Scapin s’imagine alors en grand chevalier, bravant
l’épaisse végétation, affrontant armes à la main le terrible esprit, et le
terrassant.
Sa victoire sur les forces des ténèbres le verrait
regagner, triomphant, le village, menant une ribambelle de lutins disparus
depuis des siècles et revenant ainsi, grâce à lui, dans la lumière rayonnante
du beau pays de Kohlkopfland, sous les acclamations de la population en délire
devant cet exploit extraordinaire.
-
Scapin est de
retour, venez tous !
-
Il a vaincu les
mauvais esprits de la forêt ! !
- Hourra ! ! Quel courage ce Scapin !
- Je savais bien qu'il était le meilleur de
tous les lutins ! !
Grisé par ces acclamations, Scapin-le-Héros, se
redresse gorgé de fierté en apercevant dans la foule, légèrement en retrait, sa
maman dont les yeux brillent de bonheur devant la soudaine notoriété de son
rejeton.
Scapin soupire les yeux rivés sur l’orée de cette
immense étendue forestière.
Il lui semble entendre la douce musique d’un violon
qui l’attire malgré lui.
Scapin se dirige lentement vers les premiers arbres.

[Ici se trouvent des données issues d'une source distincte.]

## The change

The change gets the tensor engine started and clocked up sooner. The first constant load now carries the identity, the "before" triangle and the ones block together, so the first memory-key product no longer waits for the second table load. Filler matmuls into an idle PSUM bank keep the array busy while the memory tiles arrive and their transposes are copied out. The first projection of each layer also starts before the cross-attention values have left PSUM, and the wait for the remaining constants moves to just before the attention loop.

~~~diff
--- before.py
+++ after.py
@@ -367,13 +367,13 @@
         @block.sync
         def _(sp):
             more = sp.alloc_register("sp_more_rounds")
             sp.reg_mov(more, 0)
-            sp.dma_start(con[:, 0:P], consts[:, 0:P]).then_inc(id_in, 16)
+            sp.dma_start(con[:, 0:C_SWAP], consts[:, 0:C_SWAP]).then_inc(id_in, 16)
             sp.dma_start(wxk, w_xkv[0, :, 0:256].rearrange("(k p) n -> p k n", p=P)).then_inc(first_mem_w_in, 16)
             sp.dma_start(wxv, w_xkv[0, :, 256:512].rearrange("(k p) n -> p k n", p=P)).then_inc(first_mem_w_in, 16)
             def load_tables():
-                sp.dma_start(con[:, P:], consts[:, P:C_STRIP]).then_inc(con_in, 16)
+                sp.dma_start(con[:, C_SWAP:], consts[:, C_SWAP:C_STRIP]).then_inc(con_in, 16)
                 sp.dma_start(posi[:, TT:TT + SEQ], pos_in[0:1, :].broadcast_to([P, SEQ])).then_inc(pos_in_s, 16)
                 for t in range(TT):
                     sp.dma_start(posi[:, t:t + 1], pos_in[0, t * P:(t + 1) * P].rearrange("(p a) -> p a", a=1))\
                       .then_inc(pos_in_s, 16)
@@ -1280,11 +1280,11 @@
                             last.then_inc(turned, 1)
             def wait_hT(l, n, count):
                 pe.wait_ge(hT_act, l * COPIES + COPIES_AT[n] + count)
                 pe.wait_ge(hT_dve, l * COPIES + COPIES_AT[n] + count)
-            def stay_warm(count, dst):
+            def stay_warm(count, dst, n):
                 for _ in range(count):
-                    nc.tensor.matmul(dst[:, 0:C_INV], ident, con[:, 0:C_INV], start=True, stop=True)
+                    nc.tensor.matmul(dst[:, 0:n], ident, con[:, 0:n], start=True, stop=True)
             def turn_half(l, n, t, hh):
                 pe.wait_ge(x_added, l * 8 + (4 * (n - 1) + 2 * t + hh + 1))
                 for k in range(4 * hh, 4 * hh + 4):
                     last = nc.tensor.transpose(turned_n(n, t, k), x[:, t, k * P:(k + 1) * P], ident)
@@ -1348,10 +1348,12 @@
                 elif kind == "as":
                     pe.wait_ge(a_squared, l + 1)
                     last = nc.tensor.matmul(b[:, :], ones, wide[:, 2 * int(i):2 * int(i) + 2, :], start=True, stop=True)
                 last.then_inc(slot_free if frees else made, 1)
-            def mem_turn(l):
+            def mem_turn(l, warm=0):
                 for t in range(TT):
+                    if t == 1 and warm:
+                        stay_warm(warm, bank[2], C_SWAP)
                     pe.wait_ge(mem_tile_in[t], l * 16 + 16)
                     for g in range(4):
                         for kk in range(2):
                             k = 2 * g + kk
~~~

Ceux-ci projettent déjà, sur lui, leur ombre, mais Scapin est résolu, il ira
combattre les esprits de la forêt.
Les premiers arbres franchis, le petit lutin essaie de
se repérer. Difficile, en réalité, car des fougères géantes l’empêchent de voir
devant lui. Il lui faut écarter les lourdes tiges avec ses deux mains pour se
frayer un passage. Levant le nez, il n’aperçoit que les troncs dressés
semblables à des mâts de navires. Les branches de ces titans alourdies par un
feuillage abondant, obstruent la lumière du soleil.
Dans un tel endroit, où diriger ses pas ?
Comment apercevoir l’antre maléfique ?
Entouré de végétation, sans visibilité, Scapin scrute
les bruits environnants et essaie d’en analyser l’origine.
Cette forêt est vraiment très mystérieuse et Scapin
regrette, à ce moment précis, de n’avoir aucun pouvoir salvateur.
« Maintenant, il est trop tard pour revenir en
arrière, se dit-il. En avant ! »
Et, pour se donner du courage, il se met à chanter à
tue-tête. Faux évidemment !
Ses pas d’hésitants, deviennent plus aisés. L’aventure
commence à l’amuser. Soudain, il s’arrête, le cœur battant, tous les sens en
éveil.
Quel est ce bruit ?
Tétanisé par la peur, il n’ose bouger. C’est certain,
un être est là près de lui et l’observe.
- Oh
là, là ! ! pense-t-il déjà beaucoup moins fier.
-
Salut, dit une
petite voix. Que fais-tu ici ?
Les yeux de Scapin s’arrondissent d’étonnement.
-
Jamais
Génie des bois n’aurait une si petite voix, se dit-il pour se rassurer.
Se retournant, notre héros en herbe se retrouve nez à
nez avec une petite boule de plumes…
-
Bonjour ! se
contente de répéter le volatile. Je suis Douillette, la petite caille. Que
viens-tu faire dans la forêt ? Ne sais-tu pas que les lutins ne doivent
pas s’y aventurer ?
-
Bonjour, répond
Scapin soulagé devant ce tout petit personnage. Je m’appelle Scapin.
Et d’une voix qu’il s’efforce de raffermir pour la
rendre plus brave, il ajoute :
-
Je suis à la
recherche de l’esprit maléfique qui hante cet endroit. Je vais, de ce pas,
délivrer tous les lutins qu’il garde emprisonnés. Sais-tu où il se
trouve ?
-
Un esprit
maléfique dans cette forêt ! reprend incrédule l’oiseau. Non, je ne suis
pas au courant !
Et d’un coup d’aile, Douillette s’élève au-dessus de
la tête de notre petit ami pour disparaître dans les feuillages.